Thursday, November 5, 2020

Throw it out!



Dear you,

It is the day after the day after the last voting day in America. We wait for results. Patience is required. In my case, I am impatiently waiting to accomplish something, the firing of a man who should not be president for another term.  

He has been (and still is) the equivalent of the behemoth couch that came with my condo.  That couch, a big grey Pottery Barn monster, never suited my taste.  I dismantled it slowly by first removing the grey covering, then moving one section into my cat’s room for her napping pleasure, and finally disposing of the remaining chunk on Election Day Eve.  (Thank you, Tanner, member of the Impeccable Roofing Crew, for making that thing go away.)

Now, my living area is wide open.  I can dance around the space or just sprawl on the floor, playing catch-the-yarn-ball with the feline.  The zone is clear and airy, free of a piece of furniture most people don’t want anyway.  Why “couch it” when you can roll around on a soft beige throw rug?  Why “sit” when you can luxuriate, all stretchy and unrestrained?

I tossed the purposeless couch.

It was the perfect time to throw the thing away.

Just like @realDonaldTrump.

I know getting rid of Mr.

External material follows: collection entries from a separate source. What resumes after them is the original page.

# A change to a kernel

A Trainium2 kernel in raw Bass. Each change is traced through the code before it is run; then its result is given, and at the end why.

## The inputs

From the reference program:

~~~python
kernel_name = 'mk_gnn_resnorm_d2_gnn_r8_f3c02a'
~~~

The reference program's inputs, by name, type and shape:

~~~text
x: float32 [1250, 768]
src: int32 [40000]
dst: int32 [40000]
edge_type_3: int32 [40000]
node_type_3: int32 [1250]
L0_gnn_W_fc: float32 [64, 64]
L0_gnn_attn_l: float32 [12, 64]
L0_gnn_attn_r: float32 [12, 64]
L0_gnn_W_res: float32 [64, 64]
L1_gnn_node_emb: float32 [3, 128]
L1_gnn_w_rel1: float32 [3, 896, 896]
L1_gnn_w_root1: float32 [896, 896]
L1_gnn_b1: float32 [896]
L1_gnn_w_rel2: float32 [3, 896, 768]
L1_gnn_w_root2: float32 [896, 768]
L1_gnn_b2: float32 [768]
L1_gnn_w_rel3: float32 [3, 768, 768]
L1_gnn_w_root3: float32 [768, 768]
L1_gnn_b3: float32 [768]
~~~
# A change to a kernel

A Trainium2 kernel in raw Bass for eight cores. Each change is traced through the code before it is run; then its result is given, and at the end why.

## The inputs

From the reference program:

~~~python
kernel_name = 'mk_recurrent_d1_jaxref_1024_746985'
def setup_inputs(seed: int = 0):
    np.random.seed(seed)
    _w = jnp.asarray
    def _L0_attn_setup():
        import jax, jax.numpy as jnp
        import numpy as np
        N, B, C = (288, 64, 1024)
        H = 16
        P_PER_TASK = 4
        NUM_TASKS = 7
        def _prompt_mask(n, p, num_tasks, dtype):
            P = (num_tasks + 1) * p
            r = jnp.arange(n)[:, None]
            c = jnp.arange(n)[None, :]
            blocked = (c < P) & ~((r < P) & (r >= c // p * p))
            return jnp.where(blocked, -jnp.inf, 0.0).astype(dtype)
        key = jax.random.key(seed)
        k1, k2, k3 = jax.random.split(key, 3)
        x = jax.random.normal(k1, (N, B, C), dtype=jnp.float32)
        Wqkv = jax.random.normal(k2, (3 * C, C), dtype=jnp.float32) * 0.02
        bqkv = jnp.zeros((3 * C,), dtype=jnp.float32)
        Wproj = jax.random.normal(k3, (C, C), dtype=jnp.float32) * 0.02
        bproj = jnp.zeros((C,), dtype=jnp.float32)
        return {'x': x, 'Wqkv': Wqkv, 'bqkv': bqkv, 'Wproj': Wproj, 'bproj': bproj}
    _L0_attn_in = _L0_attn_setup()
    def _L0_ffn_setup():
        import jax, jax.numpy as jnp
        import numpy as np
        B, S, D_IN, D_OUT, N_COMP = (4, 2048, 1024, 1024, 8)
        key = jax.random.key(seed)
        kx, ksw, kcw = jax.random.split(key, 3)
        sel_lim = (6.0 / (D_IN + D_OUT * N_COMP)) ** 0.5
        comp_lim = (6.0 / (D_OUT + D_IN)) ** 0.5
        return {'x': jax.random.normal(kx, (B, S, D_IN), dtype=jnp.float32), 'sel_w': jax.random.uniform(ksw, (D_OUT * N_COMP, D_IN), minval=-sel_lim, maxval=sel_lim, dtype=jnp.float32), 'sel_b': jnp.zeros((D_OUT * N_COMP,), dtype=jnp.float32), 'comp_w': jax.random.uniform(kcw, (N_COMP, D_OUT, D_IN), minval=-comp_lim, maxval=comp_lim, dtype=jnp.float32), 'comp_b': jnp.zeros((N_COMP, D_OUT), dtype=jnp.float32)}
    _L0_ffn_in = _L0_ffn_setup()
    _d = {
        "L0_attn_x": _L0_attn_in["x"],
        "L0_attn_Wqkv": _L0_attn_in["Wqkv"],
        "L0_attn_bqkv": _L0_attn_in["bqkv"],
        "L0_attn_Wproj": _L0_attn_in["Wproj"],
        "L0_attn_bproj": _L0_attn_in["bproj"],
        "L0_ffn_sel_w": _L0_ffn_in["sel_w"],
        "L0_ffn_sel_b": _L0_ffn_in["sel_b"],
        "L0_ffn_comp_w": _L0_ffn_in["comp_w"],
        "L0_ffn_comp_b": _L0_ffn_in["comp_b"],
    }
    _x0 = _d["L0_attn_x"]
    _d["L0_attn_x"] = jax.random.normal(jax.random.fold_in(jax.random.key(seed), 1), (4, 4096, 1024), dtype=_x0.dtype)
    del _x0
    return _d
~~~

Trump will be much harder than getting rid of a couch.  Couches typically don’t have lawyers.  But since POTUS’s most notable legal advice comes from the sadly fading Rudy G., I think it is safe to anticipate Don's exit.

When he is gone, we can live in a head-space and real-space that is clear and airy.  We can luxuriate, all stretchy and unrestrained.  And then . . .

We can get back to work and learn from what we have experienced.  No more careless presidents.  No more pointless couches.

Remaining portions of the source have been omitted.